Post-deal a blog post from Adept seemed to suggest that the company was now low in fund and needed to shift to a cheaper business model. “Continuing with Adept’s initial plan of building both useful general intelligence and an enterprise agent product would’ve required spending significant attention on fundraising…” the post stated. “Adept will now focus entirely on solutions that enable agentic AI, which will continue to be powered by a combination of our existing state-of-the-art in-house models, agentic data, web interaction software, and custom infrastructure.”
In December 2024, Amazon announced it was launching a new lab led by David Luan that would build AI agents that can “handle complex workflows.”
Only around 20 employees remained at Adept after the Amazon deal. Bloomberg noted only four people currently list Adept as their employer on LinkedIn.
1. Microsoft and Inflection
Microsoft kicked off the reverse acquihire trend last March when it agreed to pay chatbot startup Inflection about $653 million in a deal that effectively gutted the startup. The move included hiring founders Mustafa Suleyman and Karén Simonya and most of Inflection’s staff. Around $620 million was for nonexclusive licensing rights to Inflection’s AI models, and a $33 million payment for Inflection to waive any legal claims related to the hiring of its staff.
Inflection had raised $1.3 billion in June 2023. However, Bloomberg noted CEO Suleyman was worried about the company’s ability to raise enough funds to stay viable given the size of its competition.
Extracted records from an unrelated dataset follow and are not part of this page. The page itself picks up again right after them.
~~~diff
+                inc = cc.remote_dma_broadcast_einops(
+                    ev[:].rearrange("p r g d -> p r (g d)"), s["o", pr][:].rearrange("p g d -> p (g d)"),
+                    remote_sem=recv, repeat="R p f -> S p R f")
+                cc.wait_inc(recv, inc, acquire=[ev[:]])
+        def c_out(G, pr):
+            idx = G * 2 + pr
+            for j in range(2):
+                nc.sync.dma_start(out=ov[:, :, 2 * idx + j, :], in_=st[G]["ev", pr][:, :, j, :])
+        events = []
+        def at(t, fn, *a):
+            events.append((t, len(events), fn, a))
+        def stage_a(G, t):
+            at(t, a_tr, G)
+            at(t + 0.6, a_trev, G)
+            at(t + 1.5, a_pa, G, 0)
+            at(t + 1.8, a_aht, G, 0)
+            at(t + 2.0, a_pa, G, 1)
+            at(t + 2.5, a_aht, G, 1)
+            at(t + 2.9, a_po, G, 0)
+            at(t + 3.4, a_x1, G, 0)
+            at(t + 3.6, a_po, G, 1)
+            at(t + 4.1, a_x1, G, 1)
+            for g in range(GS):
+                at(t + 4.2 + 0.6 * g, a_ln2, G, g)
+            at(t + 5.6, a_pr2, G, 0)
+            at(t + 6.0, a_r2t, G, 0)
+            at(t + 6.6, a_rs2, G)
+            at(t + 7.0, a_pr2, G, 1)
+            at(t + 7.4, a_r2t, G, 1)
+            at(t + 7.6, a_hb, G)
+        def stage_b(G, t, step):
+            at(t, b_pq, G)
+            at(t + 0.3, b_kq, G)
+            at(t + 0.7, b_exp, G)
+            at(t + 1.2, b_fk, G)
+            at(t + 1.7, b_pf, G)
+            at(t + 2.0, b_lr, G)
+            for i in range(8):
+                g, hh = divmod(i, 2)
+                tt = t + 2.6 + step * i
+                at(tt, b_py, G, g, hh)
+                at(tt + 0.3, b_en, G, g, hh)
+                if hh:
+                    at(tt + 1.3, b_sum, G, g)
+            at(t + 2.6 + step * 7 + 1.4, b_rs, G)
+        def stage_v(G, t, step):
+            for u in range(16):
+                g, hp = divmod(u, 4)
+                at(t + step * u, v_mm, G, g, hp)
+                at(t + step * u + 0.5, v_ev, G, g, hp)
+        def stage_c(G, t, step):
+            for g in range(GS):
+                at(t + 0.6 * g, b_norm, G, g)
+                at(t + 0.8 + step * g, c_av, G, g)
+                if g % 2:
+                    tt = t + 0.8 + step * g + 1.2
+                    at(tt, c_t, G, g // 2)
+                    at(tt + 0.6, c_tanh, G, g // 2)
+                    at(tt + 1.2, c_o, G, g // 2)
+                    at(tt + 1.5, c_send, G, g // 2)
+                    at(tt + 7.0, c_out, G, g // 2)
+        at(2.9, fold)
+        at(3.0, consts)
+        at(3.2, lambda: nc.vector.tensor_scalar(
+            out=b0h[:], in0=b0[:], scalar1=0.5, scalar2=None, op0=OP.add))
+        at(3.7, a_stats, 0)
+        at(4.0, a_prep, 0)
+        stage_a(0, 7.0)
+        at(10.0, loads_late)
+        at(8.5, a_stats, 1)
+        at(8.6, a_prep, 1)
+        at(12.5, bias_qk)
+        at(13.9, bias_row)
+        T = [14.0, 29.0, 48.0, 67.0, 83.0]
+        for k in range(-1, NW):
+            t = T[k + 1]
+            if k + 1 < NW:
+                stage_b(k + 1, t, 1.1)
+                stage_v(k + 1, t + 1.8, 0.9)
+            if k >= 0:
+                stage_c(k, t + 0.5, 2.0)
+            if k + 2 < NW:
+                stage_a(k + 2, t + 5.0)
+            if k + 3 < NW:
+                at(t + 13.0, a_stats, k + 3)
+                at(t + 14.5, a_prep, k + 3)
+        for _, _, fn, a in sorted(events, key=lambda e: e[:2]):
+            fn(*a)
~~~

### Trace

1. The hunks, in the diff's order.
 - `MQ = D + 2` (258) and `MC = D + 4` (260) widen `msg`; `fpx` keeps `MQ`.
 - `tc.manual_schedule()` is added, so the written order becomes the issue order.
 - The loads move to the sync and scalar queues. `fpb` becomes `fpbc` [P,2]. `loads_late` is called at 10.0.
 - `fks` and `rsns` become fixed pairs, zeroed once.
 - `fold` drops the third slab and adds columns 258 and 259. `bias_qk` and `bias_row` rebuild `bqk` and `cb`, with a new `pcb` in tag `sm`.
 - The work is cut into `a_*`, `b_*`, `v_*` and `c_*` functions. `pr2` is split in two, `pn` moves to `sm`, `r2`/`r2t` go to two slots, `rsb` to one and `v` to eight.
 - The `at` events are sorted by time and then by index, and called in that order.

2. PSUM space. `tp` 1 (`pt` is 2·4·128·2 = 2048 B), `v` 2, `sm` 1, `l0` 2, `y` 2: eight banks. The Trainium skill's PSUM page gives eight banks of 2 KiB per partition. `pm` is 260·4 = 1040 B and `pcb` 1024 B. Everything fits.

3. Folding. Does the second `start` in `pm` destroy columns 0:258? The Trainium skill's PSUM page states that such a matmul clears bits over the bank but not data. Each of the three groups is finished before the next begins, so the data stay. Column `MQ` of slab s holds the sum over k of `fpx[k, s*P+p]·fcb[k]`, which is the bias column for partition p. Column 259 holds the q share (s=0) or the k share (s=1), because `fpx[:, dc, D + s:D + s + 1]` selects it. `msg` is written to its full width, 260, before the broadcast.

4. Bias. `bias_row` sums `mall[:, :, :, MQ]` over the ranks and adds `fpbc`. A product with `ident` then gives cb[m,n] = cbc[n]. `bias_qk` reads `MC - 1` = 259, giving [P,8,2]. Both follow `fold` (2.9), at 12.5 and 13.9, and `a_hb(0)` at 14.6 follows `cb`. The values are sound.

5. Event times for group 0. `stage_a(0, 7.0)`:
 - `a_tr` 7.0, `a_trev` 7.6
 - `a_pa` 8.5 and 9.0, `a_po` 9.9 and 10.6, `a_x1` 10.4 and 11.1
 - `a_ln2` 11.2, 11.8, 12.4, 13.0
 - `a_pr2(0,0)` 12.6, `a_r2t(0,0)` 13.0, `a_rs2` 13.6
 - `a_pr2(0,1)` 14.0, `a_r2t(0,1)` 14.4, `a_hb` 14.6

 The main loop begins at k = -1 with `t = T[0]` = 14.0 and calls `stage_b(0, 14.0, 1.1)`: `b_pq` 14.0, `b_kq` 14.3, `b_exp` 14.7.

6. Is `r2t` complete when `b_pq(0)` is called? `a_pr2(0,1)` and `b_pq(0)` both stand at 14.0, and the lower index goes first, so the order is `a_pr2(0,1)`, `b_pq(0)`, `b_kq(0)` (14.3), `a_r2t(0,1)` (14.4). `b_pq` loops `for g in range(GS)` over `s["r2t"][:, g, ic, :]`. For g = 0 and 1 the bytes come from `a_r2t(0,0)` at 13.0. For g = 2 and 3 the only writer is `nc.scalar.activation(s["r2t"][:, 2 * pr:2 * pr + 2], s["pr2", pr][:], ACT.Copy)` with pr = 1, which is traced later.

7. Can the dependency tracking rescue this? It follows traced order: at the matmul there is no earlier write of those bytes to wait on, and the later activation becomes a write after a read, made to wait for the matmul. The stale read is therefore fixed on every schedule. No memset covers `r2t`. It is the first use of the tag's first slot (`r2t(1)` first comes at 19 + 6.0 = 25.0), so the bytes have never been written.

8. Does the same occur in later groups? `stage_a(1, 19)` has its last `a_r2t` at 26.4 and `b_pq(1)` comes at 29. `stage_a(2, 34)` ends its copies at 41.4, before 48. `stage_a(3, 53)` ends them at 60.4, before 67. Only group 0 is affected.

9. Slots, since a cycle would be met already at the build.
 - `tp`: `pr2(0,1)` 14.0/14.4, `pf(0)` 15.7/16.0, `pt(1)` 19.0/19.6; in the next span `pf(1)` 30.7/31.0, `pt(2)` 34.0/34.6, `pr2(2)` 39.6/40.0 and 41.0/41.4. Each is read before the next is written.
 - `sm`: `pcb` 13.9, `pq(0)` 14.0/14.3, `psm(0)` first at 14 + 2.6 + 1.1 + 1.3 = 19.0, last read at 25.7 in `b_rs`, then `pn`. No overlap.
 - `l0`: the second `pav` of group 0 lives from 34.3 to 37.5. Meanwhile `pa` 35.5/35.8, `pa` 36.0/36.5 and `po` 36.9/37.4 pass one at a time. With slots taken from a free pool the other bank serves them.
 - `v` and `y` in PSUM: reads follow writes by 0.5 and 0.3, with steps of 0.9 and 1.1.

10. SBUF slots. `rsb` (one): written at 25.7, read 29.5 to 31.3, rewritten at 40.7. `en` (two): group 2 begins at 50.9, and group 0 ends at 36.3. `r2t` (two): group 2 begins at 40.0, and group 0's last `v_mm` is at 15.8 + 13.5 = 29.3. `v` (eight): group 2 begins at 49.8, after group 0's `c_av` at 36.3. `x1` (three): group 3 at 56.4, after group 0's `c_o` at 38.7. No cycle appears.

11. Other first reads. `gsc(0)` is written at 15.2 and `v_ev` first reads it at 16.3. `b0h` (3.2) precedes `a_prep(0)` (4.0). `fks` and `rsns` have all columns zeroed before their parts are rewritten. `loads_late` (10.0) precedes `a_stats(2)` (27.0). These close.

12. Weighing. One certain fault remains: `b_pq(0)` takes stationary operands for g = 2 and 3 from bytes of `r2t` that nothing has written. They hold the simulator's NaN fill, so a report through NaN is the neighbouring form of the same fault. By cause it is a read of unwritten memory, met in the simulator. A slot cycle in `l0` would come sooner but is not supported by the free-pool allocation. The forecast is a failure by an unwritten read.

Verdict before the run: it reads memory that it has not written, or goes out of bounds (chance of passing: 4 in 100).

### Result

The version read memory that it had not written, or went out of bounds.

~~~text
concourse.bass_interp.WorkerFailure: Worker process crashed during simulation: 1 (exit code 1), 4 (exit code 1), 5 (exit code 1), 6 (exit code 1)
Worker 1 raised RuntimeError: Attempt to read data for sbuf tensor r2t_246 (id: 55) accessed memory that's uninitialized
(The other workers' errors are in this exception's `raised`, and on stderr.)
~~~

The deal triggered a FTC investigation to determine whether it was designed to avoid antitrust review while allowing Microsoft control over Inflection. Inflection is still in operation, but has changed course to focus from building new AI models to working on AI in the enterprise space.
Sean White, a former Mozilla executive, became the new CEO. White told Bloomberg that Inflection is still in rebuilding mode: “The ship, over time, was slowly replaced, board by board, piece by piece, right? But it was still always the same ship,” he said.